[Study material Boundary: Start]

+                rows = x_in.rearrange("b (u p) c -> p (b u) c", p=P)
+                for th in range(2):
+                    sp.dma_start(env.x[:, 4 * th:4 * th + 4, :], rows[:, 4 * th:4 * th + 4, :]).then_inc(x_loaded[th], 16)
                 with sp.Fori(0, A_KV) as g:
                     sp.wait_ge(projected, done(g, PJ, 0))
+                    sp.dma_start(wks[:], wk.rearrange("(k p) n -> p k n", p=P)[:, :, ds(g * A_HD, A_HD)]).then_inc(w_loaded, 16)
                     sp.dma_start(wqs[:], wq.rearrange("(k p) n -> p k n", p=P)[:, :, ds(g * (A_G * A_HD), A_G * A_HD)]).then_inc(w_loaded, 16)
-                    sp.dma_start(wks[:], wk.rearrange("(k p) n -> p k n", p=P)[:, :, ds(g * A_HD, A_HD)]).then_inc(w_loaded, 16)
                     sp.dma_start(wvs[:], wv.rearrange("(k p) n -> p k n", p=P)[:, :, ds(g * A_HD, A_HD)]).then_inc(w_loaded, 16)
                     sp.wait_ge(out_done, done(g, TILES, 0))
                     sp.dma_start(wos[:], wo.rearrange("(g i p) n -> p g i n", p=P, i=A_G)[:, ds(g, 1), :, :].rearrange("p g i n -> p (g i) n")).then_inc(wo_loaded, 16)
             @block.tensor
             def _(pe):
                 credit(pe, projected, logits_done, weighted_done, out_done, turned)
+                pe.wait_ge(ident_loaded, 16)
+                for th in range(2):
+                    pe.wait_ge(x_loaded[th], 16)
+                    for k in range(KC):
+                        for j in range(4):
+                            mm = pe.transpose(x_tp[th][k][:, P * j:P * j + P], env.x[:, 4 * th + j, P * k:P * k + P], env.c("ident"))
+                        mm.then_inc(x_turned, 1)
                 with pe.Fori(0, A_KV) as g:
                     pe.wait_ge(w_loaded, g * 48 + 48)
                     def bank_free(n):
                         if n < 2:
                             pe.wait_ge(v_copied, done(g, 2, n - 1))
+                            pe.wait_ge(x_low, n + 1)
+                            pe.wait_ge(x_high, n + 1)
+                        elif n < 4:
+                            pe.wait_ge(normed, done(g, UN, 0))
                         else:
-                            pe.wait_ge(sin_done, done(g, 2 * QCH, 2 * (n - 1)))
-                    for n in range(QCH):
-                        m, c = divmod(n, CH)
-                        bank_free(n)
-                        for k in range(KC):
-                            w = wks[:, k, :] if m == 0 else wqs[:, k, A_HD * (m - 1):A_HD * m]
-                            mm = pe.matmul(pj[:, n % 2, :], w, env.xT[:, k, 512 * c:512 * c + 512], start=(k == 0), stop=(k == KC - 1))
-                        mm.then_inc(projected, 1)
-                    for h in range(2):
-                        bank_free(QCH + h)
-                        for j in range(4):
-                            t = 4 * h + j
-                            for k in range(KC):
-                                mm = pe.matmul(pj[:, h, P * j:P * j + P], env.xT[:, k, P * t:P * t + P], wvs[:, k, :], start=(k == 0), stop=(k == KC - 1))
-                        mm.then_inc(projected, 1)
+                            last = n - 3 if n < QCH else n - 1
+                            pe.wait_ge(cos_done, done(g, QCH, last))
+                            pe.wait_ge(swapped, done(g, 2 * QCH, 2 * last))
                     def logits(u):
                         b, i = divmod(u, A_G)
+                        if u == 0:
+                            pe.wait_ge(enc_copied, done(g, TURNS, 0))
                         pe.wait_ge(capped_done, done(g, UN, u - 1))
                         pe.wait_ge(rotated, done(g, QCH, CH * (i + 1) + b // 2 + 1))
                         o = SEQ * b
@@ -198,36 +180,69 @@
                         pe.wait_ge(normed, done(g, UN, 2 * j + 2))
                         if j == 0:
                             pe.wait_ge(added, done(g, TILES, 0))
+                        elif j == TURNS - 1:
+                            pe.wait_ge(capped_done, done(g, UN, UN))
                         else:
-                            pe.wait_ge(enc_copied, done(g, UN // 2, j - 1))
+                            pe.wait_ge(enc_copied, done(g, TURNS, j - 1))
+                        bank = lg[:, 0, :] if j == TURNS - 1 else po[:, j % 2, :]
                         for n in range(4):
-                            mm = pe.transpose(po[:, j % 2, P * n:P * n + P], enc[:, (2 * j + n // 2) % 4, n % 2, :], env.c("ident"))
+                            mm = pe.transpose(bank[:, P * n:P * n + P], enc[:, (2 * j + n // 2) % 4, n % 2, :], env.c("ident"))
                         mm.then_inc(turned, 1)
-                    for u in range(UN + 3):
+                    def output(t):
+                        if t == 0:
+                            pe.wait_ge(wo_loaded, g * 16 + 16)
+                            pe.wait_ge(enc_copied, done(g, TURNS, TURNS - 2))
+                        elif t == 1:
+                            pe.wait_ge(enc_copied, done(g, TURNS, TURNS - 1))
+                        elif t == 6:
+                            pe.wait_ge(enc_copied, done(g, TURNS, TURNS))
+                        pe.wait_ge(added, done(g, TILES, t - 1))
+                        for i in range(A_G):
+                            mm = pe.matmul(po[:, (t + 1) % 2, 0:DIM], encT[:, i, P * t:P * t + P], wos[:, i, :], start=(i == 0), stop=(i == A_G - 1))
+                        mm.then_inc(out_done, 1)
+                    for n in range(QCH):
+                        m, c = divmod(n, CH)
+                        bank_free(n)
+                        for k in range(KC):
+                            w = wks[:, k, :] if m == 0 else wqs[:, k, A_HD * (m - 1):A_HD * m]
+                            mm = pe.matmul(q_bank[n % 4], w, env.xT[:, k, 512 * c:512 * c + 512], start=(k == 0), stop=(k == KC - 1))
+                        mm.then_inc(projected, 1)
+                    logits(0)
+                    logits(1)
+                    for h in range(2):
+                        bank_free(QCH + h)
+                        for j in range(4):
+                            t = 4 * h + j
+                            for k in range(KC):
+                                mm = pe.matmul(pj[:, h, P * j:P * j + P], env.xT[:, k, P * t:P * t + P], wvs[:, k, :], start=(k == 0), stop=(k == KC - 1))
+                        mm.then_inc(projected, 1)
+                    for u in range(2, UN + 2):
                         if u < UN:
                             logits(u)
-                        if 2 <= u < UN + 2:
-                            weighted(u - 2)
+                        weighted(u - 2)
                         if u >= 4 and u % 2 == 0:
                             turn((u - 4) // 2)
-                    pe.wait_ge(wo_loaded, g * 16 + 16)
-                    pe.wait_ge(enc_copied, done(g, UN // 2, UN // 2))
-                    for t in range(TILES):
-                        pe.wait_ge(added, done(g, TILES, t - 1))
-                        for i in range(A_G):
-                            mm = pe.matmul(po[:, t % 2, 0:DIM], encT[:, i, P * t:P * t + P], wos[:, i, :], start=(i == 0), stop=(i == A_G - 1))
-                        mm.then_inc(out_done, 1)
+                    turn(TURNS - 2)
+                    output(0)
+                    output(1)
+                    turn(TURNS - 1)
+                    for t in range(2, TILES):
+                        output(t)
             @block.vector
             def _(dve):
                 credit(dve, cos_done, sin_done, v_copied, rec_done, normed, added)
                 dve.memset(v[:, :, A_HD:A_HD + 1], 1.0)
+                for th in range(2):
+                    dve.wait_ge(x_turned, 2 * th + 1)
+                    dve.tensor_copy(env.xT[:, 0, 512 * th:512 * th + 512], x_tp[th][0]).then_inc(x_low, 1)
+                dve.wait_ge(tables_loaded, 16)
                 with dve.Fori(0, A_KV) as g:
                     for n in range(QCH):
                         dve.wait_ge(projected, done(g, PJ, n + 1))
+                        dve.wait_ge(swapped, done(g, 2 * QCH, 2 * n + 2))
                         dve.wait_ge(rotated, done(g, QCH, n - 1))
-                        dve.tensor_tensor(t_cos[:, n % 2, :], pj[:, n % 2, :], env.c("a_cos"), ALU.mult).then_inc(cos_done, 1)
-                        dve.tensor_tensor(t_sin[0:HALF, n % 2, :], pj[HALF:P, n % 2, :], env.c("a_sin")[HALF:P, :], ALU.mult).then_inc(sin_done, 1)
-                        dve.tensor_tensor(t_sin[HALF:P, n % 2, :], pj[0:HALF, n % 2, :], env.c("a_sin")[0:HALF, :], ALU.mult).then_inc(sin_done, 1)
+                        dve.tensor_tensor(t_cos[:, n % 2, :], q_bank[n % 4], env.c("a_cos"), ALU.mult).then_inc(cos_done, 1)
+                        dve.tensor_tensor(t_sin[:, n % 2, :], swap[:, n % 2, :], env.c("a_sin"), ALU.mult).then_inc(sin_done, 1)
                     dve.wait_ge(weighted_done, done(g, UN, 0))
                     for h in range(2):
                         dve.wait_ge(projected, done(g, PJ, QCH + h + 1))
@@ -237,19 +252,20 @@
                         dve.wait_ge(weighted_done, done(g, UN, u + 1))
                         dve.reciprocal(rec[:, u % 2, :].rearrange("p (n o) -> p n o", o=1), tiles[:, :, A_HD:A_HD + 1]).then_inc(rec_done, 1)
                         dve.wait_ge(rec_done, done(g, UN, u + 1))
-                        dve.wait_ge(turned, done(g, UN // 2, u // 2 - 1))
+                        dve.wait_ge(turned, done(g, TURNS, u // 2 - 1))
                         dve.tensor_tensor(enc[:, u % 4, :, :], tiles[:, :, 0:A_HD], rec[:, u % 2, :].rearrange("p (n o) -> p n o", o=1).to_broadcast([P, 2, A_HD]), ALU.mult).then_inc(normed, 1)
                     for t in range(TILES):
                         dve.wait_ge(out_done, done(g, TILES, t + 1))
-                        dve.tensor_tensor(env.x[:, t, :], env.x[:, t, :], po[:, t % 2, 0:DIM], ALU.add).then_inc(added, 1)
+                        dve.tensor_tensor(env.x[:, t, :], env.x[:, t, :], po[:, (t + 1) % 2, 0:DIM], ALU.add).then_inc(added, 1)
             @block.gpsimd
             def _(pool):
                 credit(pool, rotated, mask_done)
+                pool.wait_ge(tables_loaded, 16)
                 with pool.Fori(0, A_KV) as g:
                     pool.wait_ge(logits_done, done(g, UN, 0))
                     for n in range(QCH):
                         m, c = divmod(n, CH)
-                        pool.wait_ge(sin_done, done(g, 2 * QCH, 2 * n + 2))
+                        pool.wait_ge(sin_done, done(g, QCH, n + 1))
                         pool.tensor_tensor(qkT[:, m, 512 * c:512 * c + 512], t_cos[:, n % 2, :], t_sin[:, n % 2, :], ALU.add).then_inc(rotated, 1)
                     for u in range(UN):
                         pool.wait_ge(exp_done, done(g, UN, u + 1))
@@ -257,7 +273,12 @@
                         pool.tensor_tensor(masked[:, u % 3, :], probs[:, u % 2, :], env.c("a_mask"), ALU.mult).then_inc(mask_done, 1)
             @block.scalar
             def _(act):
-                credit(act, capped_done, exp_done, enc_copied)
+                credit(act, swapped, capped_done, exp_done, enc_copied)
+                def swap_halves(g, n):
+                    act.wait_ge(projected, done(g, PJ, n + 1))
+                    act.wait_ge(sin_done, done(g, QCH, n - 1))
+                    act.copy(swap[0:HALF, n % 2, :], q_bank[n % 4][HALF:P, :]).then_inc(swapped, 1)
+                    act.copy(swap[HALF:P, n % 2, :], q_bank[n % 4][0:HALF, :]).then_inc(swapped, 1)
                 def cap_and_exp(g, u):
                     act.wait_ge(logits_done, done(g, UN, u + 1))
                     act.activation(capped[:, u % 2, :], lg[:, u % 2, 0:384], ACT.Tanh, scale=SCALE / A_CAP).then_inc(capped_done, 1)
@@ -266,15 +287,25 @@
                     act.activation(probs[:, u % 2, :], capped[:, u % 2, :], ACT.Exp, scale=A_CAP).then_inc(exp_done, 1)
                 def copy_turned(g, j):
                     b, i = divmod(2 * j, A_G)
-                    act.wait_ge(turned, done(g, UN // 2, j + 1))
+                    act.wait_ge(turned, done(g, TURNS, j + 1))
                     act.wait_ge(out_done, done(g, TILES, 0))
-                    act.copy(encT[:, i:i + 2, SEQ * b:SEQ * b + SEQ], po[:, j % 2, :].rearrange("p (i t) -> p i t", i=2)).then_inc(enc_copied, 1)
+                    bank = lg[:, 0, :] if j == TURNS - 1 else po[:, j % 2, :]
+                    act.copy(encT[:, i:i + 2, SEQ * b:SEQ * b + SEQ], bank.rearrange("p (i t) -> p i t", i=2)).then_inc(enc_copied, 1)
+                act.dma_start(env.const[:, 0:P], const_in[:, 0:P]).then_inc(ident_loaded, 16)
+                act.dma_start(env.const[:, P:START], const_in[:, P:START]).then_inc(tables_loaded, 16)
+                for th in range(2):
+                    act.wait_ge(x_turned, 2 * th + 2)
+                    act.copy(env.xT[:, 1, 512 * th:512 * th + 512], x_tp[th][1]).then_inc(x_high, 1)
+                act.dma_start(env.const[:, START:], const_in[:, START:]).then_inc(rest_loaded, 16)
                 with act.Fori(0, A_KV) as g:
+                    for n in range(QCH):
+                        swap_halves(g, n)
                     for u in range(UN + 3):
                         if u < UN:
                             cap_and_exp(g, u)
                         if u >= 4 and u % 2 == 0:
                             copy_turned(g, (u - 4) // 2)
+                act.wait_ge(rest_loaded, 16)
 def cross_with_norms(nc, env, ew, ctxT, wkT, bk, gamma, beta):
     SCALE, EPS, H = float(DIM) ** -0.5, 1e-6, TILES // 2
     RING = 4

[Study material Boundary: End]

**Problem**
Scan the entries above and report the number of lines that contain the word "divmod", with no added text.

**Result**
5